Castoriadis sostiene che la maggiore difficoltà della democrazia sia di non riuscire a comprendere e accettare che l'attività umana è capace di poter fare tutto, ma che allo stesso tempo non deve fare tutto. La democrazia va dunque compresa come uno spazio non riassumibile nella semplice azione di governo, ma piuttosto come una una realtà in cui filosofia e politica si fondono, permettendo la realizzazione di ciò che l’autore definisce con il termine «autonomia»: la comprensione da parte della società di essere essa stessa la fonte delle proprie norme, autonomia è consapevolezza del darsi un’auto-legislazione. Dalla democrazia emergerà così sia l’identità di pensiero e azione, sia la possibilità concreta di smontare l’ormai dilagante convinzione secondo cui il mito socio-politico del neoliberismo è qualcosa di indistruttibile, di irriformabile, di incontrovertibile, di dato e necessario.
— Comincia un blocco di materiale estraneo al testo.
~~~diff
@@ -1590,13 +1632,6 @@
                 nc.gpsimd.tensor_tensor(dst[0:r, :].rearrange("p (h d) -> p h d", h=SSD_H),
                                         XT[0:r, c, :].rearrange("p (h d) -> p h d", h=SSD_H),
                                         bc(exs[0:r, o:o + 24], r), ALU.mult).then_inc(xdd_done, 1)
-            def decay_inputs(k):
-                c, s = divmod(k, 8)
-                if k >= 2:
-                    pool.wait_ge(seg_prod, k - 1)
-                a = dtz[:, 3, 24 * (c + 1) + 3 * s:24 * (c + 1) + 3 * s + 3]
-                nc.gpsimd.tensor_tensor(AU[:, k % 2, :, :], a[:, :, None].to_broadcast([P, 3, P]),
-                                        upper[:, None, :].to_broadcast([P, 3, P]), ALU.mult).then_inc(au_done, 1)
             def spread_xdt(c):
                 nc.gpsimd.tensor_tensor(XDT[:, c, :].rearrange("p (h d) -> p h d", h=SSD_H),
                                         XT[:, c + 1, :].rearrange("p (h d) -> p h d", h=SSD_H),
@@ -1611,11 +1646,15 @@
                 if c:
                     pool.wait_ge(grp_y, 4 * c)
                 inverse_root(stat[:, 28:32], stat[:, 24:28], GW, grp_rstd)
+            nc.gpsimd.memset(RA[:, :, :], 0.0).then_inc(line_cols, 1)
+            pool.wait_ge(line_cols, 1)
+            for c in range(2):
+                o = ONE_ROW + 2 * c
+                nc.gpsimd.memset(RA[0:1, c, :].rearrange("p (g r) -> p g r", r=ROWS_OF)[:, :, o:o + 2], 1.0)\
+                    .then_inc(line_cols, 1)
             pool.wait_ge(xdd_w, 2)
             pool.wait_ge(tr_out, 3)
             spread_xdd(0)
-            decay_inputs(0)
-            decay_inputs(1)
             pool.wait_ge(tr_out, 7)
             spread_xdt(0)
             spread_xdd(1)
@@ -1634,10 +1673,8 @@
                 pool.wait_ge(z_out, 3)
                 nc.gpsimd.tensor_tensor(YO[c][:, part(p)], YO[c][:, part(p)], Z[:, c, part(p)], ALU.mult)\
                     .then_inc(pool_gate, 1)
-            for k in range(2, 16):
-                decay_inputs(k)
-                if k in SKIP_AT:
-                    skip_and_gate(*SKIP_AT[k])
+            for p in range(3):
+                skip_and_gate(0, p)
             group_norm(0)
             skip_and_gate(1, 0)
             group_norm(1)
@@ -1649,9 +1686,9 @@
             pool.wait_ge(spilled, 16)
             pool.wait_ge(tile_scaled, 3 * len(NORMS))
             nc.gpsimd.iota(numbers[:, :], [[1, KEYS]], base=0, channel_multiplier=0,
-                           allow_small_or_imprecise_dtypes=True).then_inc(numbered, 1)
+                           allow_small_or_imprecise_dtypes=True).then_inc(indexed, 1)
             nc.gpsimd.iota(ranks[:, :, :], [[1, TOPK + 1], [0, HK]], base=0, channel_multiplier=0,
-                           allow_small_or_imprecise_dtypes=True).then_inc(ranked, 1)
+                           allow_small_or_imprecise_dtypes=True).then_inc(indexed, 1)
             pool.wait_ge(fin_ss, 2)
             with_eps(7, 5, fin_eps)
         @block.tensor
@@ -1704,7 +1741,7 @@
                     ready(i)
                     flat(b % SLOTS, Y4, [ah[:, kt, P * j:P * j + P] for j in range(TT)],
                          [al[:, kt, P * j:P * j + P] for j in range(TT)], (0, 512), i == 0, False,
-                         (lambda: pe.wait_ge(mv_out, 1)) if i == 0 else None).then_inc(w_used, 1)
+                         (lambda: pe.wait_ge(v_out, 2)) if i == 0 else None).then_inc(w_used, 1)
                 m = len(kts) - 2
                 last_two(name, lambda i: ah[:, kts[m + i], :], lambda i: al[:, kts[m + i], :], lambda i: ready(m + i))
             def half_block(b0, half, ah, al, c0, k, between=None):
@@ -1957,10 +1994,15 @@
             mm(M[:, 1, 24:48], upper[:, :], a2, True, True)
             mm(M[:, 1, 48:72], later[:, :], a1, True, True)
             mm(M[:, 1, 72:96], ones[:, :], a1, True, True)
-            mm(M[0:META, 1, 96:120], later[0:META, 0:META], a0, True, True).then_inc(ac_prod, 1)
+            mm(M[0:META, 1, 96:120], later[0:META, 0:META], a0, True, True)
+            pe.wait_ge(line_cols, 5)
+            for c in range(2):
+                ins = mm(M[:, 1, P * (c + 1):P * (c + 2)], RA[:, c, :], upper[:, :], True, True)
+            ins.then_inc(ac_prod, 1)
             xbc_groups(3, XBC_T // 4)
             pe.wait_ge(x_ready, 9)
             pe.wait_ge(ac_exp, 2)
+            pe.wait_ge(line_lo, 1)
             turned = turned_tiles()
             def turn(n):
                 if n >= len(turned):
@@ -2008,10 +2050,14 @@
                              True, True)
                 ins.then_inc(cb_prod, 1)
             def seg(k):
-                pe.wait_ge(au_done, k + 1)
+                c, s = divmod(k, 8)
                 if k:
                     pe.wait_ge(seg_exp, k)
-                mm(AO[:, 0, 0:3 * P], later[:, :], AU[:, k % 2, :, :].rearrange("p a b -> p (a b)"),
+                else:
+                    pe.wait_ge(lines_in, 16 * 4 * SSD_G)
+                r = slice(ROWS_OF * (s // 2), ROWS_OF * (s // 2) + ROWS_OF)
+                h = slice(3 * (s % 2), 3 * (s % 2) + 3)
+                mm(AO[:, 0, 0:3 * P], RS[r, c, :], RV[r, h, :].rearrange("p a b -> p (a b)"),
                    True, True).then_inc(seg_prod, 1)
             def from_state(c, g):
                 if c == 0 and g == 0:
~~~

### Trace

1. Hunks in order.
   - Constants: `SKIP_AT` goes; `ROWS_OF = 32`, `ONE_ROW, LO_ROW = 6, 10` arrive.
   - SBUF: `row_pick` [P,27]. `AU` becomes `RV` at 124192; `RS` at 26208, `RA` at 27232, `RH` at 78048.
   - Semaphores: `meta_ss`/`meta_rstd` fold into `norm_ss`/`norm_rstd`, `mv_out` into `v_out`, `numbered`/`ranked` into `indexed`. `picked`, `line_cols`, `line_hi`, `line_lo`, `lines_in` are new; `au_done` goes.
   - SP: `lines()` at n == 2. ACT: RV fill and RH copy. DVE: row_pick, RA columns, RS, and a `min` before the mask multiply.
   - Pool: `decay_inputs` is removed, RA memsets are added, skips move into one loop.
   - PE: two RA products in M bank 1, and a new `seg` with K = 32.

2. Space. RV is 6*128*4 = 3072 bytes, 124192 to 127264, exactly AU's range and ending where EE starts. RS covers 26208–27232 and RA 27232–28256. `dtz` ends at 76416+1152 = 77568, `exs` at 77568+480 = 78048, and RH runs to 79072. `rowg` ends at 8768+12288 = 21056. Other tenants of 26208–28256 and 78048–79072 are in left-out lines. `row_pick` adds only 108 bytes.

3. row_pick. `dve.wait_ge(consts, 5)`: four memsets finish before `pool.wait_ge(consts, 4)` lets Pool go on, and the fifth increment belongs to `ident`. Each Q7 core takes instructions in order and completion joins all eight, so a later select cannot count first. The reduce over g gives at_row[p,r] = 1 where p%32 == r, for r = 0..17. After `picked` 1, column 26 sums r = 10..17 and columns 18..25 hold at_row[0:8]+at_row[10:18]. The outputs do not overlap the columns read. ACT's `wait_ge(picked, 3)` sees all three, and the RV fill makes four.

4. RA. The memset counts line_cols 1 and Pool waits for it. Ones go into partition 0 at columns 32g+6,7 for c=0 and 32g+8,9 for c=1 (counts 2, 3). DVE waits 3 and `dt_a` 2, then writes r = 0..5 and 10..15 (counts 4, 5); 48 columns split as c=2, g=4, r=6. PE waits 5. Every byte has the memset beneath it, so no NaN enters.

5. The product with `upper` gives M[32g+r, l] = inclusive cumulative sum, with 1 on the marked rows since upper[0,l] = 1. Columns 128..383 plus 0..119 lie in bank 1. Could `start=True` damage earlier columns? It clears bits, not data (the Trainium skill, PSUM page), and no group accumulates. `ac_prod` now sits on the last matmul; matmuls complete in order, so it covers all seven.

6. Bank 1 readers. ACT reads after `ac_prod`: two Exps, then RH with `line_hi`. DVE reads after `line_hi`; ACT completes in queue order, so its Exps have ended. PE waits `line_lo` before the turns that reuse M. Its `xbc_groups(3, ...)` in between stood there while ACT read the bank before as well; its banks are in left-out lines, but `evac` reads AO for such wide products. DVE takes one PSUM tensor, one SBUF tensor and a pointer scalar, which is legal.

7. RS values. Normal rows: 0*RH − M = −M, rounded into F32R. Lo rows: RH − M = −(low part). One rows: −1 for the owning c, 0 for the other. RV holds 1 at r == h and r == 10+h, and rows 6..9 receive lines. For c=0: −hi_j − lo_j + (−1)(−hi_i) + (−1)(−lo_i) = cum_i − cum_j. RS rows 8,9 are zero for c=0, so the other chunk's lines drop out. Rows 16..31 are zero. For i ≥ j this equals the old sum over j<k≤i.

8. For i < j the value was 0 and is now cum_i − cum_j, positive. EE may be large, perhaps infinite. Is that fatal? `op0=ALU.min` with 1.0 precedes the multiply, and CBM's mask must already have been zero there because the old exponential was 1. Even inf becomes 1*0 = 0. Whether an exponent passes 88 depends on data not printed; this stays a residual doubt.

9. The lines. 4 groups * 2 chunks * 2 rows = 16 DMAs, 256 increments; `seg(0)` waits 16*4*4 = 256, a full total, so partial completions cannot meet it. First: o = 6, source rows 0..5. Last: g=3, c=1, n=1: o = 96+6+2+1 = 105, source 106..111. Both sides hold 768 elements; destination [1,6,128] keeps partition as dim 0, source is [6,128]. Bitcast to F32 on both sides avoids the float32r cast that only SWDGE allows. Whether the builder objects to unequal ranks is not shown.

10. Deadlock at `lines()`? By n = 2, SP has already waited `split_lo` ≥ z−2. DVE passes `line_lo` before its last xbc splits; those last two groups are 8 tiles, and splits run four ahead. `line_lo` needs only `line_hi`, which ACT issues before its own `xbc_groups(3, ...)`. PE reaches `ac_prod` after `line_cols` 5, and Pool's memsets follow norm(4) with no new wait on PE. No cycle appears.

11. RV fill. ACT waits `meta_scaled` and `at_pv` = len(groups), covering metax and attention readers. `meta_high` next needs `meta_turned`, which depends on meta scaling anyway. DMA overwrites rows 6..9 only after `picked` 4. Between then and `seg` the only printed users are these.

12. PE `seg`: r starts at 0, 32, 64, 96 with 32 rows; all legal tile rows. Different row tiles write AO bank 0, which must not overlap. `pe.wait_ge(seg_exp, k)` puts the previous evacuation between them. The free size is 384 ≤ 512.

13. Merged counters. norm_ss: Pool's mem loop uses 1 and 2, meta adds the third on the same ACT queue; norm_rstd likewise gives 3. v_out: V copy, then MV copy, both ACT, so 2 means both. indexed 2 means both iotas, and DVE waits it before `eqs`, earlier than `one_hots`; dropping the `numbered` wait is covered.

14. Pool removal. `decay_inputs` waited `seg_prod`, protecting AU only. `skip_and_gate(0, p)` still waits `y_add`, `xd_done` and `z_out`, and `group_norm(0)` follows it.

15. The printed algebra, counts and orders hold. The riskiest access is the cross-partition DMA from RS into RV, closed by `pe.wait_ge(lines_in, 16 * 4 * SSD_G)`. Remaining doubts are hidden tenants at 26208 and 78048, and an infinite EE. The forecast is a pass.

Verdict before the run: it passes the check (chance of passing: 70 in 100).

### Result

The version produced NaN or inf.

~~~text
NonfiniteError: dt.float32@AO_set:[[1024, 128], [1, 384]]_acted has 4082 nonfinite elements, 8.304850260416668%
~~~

Come afferma lo stesso Latouche «La forza del pensiero di Castoriadis sta nell'indurre allo svelamento delle mitologie sociali che sottendono l'ordine delle cose» ( p.24) e questa è anche la forza, nonché l’obiettivo, della teoria della decrescita.

 

Sempre sulla distruzione dei miti quali forme di dominio imposte all’uomo da se stesso, leggiamo: «La crisi attuale avanza verso un punto in cui o saremo di fronte a una catastrofe naturale o sociale, o prima o dopo di essa gli uomini reagiranno in un modo o nell’altro, e cercheranno di stabilire nuove forme di vita che abbiano per loro senso. É qualcosa che non possiamo fare per loro o al loro posto, così come non possiamo dire come potrebbe essere fatto. Quello che possiamo fare è

distruggere i miti che, più ancora del denaro e delle armi, costituiscono l’ostacolo più forte sulla via di una ricostruzione della società umana». (Cornelius Castoriadis, Une société à la dérive, 2005, p. 189.) La sfida è allora quella di diventare consapevoli che ciò che ci è dato può essere cambiato, non esiste una politica irreversibile.